Release Notes Release 2.2

Key Features and Enhancements

  • [PyTorch] Added support for per-tensor current scaling recipe.

  • [PyTorch] Implemented cross-entropy loss with support for splitting computation across multiple devices.

  • [PyTorch] Added support for CPU offloading with Megatron-Core style distributed optimizers.

  • [C/PyTorch] Improved performance for P2P-based Tensor Parallel (TP) communication overlap.

  • [Jax] Added support for THD format with ring attention.

  • [C] Added multi-node support for NVIDIA® NVLink for TP overlap with userbuffers.

  • [PyTorch] Added support for KV cache for FusedAttention, FlashAttention, and UnfusedDotProductAttention backends.

  • [PyTorch] Improved bulk TP communication overlap by launching GEMMs on lower priority streams.

  • [Jax] Improved performance and memory usage for causal mask in the cuDNN attention backend.

Fixed Issues

  • [PyTorch] Fixed convergence when using context parallelism with a fused attention backend.

  • [PyTorch] Fixed a crash using GroupedLinear when the last input has no tokens.

  • [PyTorch] Made miscellaneous fixes to improve overall performance of the MXFP8 recipe.

  • [PyTorch] Reintroduced support for return_bias argument to all modules, which was silently ignored in v2.0 and v2.1.

  • [PyTorch] Reintroduced support for FP8 communication for overlapping reduce-scatter and GEMM when using TP overlap with userbuffers.

  • [PyTorch] Fixed gradient accumulation fusion in the LayerNormMLP module.

  • [C/PyTorch] Made miscellaneous numerical fixes to the fused attention backend.

  • [C] Avoided creating a new cublasLtHandle for every GEMM call to avoid memory leaks.

  • [Jax] Fixed shape and sharding inference in fused-attention C++ extension.

  • [Jax] Fixed an import error in the encoder example.

Known Issues in This Release

  • RTX 5090 is currently unsupported for FP8 execution.
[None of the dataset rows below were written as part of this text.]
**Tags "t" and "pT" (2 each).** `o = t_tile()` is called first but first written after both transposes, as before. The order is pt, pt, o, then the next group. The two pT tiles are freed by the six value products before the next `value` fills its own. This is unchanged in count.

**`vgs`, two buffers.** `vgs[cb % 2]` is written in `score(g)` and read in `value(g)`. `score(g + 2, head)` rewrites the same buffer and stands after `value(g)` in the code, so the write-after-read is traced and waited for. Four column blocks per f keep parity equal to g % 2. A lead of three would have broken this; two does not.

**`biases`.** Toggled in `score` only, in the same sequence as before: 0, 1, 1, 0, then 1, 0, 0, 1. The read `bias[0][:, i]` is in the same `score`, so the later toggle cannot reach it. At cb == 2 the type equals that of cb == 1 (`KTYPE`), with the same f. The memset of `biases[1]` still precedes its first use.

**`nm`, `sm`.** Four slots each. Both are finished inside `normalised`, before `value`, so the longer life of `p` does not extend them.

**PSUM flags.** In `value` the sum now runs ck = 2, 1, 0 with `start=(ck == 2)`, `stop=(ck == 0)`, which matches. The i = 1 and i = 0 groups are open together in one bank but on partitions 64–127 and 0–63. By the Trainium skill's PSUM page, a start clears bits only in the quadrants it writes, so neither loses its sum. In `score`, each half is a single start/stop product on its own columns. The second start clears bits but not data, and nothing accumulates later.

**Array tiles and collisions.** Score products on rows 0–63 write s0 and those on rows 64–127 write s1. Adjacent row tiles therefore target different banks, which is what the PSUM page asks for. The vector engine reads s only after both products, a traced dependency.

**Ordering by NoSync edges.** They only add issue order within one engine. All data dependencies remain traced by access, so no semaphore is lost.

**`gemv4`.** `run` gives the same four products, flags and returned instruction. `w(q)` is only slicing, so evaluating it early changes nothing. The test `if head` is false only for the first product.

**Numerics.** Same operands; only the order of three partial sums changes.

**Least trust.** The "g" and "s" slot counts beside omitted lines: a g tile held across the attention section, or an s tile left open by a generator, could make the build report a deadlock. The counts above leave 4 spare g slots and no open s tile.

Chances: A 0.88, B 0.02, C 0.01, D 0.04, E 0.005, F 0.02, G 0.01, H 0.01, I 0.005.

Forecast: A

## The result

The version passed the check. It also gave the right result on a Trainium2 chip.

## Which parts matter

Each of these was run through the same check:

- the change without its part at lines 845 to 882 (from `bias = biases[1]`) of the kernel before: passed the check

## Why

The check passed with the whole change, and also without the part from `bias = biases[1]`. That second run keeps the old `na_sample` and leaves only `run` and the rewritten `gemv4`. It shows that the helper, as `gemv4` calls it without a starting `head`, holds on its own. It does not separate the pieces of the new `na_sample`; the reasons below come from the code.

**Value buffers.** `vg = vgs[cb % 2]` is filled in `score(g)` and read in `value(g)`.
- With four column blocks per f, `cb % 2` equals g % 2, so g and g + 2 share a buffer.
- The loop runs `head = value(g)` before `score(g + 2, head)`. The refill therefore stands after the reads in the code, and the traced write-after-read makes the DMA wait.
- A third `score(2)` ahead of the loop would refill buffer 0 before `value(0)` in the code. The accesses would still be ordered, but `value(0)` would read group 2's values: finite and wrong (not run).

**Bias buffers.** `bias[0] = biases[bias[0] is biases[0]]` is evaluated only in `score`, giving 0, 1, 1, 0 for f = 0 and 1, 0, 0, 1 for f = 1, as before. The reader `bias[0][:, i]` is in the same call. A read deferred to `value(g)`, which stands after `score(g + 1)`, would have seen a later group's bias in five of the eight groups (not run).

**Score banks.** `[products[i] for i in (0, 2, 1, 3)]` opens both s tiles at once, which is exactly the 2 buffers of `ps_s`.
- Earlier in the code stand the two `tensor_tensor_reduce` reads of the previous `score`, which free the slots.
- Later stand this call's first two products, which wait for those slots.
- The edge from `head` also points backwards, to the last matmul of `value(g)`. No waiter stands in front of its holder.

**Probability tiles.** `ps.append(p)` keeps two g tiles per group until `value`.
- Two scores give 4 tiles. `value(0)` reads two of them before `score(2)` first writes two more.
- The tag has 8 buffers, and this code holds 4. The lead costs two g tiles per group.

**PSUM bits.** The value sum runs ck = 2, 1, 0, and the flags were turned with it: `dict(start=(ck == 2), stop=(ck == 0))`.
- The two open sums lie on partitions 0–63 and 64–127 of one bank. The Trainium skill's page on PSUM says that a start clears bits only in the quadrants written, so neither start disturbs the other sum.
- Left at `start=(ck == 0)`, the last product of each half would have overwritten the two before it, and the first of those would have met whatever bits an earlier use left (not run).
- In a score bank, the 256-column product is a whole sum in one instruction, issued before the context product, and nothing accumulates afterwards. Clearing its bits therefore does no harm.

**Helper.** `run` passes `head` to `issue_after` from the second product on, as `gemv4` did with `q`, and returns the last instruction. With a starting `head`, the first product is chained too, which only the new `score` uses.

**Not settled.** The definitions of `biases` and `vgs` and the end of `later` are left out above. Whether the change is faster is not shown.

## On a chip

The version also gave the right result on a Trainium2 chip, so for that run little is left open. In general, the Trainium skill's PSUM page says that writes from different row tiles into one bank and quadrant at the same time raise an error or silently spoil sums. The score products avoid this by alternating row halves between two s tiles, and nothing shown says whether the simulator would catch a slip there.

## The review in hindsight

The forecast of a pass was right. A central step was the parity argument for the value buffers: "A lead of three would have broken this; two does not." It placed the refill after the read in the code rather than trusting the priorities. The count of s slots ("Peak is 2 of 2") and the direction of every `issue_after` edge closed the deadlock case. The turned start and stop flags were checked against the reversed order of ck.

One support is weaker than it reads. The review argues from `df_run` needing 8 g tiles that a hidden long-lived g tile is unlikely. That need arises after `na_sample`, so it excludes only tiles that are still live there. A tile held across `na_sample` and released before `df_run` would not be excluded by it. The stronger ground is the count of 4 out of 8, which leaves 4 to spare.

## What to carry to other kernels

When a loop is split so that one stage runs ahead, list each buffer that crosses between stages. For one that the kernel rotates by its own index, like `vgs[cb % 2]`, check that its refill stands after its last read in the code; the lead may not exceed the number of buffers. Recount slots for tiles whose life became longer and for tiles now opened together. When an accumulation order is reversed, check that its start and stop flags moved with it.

Support will be added in v2.3.0.

  • Transformer Engine may crash when it is installed via the PyPI registry but is run in an environment with CUDA version < 12.8. A temporary workaround is to install from source until the issue is fixed.

Breaking Changes in This Release

  • [PyTorch] The deprecated interval argument for the DelayedScaling recipe has been removed.

  • [PyTorch] There are multiple breaking changes in the InferenceParams class.

    • New arguments num_heads_kv, head_dim_k, and dtype are required during initialization.

    • The user must call a pre_step method to update the InferenceParams state.

    • The swap_key_value_dict method has been removed, as the step method now automatically reorders the key/value sequences according to their batch indices.

Deprecated Features

There are no deprecated features in this release.

Miscellaneous

  • [PyTorch] The minimum required PyTorch version is changed to 2.1.